Regarding the jubilee in the same book,

You shall count for yourself seven sabbaths of years, seven times seven years, and you shall have a time of seven sabbaths of years, forty-nine years. And you shall sanctify the fiftieth year and proclaim liberty in the land to all its inhabitants; it shall be a jubilee for you. Lev 25: 8, 10.

From this it is evident that 'the fiftieth' means that which marks the full completion of the sabbaths.

[4] What is more, whenever 'fifty' is mentioned in the Word it means that which is full, as in the case of the numbering of the Levites aged thirty years and over up to fifty years of age, Num 4: 23, 35, 39, 43, 47; 8: 25. Here 'fifty' stands for the full or final state of that period of ministerial service. A man found lying with a young woman who was a virgin had to give to the young woman's father fifty pieces of silver, and she had to be his wife; nor could he divorce her, Deut 22: 29. Here 'fifty pieces of silver' stands for a full fine and a full recompense. David's giving to Araunah fifty pieces of silver for the threshing-floor, where he built an altar to Jehovah, 2 Sam 24: 24, stands for a full price and a full payment. Absalom's making ready for himself a chariot and horses, and his having fifty men running before him, 2 Sam 15: 1, and Adonijah's likewise having chariots and horsemen, and fifty men running before him, 1 Kings 1: 5, stand for their full dignity and majesty. For these people received from the ancients certain numbers which were representative and carried spiritual meanings and which were observed by them. Those numbers were also commanded in their religious observances, though the majority of the people did not know what was meant by them.

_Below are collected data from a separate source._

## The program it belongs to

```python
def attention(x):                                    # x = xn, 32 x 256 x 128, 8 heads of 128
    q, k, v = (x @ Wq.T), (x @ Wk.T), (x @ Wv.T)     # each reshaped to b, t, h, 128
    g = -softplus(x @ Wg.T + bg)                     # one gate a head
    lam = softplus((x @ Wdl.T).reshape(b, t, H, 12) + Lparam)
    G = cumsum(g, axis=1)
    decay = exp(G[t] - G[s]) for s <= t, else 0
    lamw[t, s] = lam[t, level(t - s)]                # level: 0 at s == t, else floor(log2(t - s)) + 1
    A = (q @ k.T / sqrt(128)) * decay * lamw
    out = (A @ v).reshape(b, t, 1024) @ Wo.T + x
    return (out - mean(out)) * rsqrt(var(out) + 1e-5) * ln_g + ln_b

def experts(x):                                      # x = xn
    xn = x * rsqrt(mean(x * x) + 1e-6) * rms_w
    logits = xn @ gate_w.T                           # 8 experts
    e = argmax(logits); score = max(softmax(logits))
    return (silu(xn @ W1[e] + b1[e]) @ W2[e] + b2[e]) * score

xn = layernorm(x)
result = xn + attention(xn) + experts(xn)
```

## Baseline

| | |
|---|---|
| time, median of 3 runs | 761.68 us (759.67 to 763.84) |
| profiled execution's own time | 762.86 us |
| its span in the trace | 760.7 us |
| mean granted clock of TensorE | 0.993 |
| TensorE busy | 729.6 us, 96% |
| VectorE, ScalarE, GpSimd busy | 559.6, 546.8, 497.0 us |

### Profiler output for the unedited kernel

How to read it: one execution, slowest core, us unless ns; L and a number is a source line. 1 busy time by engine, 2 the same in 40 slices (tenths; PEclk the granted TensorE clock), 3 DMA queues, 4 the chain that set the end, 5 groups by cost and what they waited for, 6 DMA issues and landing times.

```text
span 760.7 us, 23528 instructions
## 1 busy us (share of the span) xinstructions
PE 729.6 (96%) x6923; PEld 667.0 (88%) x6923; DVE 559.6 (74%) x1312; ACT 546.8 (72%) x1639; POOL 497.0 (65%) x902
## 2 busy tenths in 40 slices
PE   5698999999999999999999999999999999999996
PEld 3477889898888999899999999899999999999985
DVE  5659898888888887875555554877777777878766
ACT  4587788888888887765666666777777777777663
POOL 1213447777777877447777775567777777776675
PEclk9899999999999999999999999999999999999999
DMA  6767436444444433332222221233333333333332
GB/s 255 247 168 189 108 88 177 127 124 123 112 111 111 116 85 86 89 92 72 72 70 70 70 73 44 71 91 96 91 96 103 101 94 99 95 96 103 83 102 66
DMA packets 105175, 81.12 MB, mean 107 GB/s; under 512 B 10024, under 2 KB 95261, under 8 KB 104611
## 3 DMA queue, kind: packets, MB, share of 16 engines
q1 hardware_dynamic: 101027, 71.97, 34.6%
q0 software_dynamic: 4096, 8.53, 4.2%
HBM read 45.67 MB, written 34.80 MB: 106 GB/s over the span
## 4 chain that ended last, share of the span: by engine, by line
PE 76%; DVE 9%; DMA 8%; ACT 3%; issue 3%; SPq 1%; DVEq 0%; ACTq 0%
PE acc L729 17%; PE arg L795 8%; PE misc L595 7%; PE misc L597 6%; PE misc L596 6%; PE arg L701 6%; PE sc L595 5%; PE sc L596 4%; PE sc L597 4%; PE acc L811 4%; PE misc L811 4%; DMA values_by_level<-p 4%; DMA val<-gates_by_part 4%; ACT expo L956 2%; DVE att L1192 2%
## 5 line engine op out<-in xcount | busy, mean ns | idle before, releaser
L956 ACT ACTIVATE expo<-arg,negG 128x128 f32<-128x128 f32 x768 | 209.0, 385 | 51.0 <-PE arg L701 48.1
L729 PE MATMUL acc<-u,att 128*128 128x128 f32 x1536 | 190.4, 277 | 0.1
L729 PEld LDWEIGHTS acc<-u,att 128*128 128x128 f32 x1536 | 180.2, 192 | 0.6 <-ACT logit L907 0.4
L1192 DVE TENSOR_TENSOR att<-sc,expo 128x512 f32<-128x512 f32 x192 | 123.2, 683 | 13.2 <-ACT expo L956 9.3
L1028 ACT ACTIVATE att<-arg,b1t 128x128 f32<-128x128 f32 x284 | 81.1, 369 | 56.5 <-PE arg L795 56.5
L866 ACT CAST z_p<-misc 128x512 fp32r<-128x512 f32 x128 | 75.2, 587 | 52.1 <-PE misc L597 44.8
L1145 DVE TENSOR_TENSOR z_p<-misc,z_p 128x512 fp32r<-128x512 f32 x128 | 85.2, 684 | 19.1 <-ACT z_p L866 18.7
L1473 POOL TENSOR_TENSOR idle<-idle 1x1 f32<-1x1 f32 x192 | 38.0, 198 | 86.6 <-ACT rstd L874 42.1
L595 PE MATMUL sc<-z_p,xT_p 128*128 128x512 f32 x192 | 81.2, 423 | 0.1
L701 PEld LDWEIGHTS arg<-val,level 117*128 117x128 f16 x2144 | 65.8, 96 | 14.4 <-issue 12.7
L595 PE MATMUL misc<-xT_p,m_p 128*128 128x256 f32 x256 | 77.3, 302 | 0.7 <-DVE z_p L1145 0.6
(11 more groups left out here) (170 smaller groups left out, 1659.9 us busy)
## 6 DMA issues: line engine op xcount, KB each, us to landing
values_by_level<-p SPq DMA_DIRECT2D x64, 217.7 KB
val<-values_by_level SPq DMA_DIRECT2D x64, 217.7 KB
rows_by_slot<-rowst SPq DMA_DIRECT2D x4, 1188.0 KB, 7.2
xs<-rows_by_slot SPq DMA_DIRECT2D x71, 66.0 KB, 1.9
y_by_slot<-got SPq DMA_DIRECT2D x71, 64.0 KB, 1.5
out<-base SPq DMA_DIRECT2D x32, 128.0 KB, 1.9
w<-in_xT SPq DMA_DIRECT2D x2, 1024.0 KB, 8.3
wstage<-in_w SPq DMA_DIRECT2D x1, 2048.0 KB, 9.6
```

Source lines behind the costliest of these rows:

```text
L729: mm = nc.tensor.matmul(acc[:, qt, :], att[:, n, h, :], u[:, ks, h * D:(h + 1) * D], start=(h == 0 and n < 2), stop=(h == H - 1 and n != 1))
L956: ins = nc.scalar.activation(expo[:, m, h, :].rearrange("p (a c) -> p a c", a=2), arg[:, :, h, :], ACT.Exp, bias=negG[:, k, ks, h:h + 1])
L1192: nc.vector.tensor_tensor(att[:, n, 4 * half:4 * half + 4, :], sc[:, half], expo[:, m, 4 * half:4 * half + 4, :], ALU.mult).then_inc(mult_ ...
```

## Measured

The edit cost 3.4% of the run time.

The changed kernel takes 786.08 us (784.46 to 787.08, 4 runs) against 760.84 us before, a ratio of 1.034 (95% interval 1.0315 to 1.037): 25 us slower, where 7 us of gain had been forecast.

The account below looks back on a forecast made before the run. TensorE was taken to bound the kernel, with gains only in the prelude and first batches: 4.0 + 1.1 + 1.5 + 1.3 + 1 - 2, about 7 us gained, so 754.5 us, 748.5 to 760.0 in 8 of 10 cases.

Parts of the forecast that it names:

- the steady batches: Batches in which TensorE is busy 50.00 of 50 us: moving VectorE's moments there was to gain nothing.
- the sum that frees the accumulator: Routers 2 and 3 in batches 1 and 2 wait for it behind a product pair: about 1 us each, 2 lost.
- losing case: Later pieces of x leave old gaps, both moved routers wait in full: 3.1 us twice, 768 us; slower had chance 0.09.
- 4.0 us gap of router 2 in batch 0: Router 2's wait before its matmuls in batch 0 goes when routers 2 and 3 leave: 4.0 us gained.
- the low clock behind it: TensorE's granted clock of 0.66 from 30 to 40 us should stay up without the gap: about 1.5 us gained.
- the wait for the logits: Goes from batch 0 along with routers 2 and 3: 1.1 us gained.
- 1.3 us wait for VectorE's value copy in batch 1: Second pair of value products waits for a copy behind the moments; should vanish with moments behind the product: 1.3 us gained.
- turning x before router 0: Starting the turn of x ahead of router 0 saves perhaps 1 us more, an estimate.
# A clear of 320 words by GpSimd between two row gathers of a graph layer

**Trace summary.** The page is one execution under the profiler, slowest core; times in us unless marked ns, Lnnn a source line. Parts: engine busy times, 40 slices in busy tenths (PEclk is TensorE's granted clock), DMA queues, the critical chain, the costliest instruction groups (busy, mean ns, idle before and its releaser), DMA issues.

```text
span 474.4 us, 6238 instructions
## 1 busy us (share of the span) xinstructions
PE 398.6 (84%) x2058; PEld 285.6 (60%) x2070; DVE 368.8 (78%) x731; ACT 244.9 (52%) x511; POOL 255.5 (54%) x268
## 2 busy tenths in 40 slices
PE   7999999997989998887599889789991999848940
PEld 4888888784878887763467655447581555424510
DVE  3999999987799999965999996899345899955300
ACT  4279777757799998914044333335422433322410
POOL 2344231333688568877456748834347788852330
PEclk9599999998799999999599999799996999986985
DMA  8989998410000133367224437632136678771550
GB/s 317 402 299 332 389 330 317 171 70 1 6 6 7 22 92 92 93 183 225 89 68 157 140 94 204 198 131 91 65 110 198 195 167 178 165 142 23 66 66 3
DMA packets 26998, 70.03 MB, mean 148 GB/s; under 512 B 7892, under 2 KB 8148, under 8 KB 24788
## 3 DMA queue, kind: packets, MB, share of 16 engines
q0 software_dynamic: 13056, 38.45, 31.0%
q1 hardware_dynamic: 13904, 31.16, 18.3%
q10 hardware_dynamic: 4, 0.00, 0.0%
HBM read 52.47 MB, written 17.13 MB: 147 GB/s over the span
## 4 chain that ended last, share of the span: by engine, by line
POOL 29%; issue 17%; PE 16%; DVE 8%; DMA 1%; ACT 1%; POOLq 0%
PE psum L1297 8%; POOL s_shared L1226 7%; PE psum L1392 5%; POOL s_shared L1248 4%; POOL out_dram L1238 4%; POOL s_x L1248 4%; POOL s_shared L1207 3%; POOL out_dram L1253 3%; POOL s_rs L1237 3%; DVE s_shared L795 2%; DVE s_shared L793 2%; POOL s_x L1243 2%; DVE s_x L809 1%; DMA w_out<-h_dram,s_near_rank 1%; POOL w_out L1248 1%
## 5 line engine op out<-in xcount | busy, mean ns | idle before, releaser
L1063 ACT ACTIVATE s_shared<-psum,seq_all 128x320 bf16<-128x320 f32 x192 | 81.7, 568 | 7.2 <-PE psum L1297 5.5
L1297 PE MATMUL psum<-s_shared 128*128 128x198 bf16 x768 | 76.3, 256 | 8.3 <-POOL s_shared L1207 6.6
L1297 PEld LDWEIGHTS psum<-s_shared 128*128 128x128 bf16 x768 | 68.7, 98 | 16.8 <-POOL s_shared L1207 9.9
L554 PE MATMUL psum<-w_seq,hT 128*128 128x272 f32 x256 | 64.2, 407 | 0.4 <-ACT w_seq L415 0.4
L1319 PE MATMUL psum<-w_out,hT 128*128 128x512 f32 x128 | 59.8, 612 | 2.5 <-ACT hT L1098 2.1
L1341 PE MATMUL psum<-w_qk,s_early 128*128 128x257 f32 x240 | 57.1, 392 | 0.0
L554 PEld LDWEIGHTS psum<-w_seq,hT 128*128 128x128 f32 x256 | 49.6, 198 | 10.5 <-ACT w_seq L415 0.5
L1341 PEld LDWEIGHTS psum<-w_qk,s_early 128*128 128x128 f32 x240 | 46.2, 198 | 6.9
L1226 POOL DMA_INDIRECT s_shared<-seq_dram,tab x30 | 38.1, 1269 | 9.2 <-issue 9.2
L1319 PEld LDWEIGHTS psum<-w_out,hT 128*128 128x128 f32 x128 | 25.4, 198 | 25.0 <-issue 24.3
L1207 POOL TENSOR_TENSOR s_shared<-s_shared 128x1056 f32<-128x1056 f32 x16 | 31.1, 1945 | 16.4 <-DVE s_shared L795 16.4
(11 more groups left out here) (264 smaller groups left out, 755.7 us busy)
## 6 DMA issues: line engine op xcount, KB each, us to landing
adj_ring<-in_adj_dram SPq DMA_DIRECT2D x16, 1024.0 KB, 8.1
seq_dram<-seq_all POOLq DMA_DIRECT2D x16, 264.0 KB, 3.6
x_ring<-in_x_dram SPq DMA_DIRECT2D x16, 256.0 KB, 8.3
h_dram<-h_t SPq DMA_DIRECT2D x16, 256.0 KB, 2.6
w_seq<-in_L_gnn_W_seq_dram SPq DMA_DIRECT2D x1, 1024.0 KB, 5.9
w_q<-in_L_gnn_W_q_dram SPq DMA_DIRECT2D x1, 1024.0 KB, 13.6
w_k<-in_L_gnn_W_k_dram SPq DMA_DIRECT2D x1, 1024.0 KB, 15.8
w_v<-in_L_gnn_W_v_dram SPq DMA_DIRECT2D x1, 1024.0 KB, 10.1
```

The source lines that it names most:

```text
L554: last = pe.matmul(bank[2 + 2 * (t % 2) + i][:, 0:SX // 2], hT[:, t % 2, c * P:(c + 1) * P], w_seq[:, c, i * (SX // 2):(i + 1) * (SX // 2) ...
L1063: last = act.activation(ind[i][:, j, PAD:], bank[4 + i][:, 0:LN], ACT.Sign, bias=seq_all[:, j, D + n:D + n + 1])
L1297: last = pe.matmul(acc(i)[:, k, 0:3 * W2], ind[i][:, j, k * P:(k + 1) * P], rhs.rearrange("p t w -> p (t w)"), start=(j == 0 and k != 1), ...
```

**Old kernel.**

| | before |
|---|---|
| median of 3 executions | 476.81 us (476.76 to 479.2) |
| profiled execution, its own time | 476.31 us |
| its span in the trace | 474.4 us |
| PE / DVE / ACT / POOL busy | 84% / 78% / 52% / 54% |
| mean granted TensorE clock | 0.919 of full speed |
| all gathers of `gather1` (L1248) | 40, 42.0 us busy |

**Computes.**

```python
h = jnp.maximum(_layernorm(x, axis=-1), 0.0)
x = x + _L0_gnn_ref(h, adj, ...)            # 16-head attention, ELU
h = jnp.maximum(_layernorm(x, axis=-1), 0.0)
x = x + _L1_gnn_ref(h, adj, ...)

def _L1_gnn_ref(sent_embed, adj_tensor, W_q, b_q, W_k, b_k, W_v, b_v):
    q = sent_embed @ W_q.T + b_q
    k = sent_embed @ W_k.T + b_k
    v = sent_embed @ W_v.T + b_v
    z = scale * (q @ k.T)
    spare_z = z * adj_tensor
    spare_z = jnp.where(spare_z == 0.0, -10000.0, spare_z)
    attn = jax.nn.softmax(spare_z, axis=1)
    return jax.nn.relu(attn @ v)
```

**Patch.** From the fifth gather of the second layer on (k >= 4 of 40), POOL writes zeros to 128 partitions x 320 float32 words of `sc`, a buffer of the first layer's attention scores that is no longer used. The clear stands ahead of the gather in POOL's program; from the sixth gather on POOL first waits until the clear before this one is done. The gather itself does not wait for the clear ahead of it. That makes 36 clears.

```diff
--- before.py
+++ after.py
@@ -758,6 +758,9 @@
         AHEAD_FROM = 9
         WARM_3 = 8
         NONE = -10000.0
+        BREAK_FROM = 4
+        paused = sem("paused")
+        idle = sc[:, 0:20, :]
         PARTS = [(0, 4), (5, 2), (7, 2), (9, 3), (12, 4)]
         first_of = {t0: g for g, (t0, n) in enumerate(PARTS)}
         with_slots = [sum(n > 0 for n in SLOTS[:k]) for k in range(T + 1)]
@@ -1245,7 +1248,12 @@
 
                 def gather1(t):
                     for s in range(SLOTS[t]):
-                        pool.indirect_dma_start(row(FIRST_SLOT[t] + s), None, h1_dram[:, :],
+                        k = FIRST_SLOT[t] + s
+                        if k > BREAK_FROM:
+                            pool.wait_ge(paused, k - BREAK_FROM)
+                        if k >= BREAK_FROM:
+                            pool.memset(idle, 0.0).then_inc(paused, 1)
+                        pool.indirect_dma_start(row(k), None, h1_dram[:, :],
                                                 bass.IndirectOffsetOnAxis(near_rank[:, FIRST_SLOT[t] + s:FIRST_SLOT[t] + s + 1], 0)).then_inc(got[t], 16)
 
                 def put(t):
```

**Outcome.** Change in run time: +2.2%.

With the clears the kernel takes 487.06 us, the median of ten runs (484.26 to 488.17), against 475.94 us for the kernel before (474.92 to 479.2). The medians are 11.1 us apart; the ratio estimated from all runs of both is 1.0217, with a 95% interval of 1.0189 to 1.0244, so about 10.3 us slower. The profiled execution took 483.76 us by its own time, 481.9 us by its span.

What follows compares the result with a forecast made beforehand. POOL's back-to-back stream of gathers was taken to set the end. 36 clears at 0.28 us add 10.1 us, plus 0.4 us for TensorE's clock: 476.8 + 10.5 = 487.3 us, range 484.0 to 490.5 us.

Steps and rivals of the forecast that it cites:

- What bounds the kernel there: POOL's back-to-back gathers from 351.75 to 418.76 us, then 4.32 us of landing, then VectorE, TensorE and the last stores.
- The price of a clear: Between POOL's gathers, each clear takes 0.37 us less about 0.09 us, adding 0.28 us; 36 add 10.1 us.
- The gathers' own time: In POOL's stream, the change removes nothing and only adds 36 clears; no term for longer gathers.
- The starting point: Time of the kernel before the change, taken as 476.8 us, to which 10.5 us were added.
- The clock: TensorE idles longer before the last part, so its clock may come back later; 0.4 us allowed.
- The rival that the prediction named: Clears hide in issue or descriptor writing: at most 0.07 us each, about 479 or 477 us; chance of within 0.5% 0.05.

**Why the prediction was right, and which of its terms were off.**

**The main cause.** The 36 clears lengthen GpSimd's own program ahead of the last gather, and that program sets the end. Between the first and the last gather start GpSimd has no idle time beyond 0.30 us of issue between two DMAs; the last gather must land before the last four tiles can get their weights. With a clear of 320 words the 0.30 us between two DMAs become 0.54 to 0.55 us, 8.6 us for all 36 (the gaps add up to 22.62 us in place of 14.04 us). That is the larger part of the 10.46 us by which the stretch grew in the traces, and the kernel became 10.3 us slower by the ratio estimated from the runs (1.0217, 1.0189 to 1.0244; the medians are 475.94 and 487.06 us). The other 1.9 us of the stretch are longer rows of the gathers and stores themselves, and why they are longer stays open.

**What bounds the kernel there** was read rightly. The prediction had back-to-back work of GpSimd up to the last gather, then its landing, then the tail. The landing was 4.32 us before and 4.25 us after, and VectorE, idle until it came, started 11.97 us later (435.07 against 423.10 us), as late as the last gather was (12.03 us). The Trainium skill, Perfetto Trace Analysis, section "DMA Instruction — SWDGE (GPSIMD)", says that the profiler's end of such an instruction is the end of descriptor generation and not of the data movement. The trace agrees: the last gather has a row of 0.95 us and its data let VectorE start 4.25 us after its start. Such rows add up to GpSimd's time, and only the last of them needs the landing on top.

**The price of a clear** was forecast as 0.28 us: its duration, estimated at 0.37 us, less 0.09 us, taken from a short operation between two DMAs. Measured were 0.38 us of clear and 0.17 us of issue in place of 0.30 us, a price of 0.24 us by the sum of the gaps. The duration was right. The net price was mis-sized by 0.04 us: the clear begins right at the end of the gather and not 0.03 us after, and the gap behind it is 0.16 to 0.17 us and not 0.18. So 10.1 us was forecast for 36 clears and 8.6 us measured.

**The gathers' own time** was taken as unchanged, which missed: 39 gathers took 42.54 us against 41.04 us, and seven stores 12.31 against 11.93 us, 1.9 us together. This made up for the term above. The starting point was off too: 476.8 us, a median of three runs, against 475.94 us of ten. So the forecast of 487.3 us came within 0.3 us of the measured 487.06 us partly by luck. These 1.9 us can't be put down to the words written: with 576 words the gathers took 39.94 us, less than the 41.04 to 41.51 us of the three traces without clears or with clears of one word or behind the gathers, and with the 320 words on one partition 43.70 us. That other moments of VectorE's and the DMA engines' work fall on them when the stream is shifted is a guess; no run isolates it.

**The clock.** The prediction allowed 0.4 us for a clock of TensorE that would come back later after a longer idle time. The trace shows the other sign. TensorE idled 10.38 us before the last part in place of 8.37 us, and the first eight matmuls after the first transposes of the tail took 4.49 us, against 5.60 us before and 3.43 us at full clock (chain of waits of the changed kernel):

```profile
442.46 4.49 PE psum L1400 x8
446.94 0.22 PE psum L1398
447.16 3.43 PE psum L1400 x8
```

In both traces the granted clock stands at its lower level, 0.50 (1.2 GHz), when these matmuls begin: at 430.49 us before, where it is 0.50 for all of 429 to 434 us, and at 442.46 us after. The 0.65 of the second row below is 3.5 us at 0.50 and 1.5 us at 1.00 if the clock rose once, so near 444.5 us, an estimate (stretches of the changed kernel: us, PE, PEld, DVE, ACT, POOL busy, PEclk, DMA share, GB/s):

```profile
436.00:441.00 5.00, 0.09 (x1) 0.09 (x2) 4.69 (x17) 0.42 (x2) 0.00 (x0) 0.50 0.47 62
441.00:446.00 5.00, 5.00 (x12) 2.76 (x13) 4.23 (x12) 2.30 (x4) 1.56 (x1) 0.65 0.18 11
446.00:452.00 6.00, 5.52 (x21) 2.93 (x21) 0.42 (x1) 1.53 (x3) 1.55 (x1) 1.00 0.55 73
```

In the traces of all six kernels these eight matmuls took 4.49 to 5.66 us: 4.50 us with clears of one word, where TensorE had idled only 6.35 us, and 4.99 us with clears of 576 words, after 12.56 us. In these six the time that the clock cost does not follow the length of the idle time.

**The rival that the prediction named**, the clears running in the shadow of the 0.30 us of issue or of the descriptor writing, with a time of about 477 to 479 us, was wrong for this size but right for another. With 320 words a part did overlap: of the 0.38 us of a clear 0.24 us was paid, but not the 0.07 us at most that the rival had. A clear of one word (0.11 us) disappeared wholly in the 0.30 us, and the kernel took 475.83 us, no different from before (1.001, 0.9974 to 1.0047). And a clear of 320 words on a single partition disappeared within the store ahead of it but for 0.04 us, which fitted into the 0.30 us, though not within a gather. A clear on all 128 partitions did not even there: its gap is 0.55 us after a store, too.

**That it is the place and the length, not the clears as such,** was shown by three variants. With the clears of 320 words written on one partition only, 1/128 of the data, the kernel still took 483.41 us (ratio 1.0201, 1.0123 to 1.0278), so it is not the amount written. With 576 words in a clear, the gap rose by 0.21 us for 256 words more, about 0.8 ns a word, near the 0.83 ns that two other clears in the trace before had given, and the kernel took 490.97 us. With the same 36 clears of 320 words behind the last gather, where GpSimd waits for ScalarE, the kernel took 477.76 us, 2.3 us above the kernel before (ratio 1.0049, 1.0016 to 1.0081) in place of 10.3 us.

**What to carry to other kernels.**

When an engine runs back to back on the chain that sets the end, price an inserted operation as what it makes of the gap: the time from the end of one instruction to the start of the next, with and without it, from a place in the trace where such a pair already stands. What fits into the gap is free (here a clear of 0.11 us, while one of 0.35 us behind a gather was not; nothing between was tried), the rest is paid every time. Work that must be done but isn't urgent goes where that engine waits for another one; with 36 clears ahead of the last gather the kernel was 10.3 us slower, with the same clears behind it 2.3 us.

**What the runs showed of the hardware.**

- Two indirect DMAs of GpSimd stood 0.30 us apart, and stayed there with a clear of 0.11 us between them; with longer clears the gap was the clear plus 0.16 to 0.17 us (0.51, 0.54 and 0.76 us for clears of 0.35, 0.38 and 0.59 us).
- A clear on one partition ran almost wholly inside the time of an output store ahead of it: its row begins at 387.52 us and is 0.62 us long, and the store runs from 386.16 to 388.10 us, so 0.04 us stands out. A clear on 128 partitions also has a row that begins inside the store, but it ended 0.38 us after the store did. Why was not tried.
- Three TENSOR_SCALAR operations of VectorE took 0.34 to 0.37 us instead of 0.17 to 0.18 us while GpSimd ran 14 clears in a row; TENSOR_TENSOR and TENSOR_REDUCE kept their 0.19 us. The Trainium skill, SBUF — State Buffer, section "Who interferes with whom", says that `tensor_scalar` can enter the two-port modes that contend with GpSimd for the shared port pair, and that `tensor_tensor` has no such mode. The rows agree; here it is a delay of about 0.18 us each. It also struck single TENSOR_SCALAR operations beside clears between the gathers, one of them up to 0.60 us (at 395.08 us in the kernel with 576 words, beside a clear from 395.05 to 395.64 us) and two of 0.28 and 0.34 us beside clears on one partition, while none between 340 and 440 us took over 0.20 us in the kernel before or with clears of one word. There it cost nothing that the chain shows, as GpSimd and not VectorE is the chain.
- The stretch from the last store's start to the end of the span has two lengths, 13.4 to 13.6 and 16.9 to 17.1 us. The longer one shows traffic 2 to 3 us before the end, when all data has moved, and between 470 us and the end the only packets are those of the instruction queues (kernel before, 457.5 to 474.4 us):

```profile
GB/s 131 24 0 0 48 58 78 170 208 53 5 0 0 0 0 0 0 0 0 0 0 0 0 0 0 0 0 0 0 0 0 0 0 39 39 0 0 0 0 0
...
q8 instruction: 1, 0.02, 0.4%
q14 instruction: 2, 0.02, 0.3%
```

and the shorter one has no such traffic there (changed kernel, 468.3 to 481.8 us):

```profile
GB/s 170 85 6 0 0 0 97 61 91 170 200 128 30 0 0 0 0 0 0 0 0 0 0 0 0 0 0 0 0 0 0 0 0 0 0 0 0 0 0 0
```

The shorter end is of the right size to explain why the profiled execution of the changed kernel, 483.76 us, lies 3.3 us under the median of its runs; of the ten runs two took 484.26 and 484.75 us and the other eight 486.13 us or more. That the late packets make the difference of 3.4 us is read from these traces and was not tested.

[5] In the same way, because 'fifty' means that which is full and this number was also representative, as has been stated, the same thing is meant in the Lord's parable concerning the steward, who said to the man owing oil,

How much do you owe my master? He said, A hundred baths of oil. Then he said to him, Take your bill, and sit down quickly and write fifty. Luke 16: 5, 6.

'Fifty' stands for the full discharge of the debt. Being a number it does indeed seem to imply nothing more than a number, when in fact in the internal sense this number is used in every case to mean that which is full, as also in Haggai,

One came to the winevat to draw fifty measures from the winevat, and there were only twenty. Hagg. 2: 16.

This means that instead of a full amount there was not much. 'Fifty' would not have been mentioned in the prophet if it had not carried this meaning.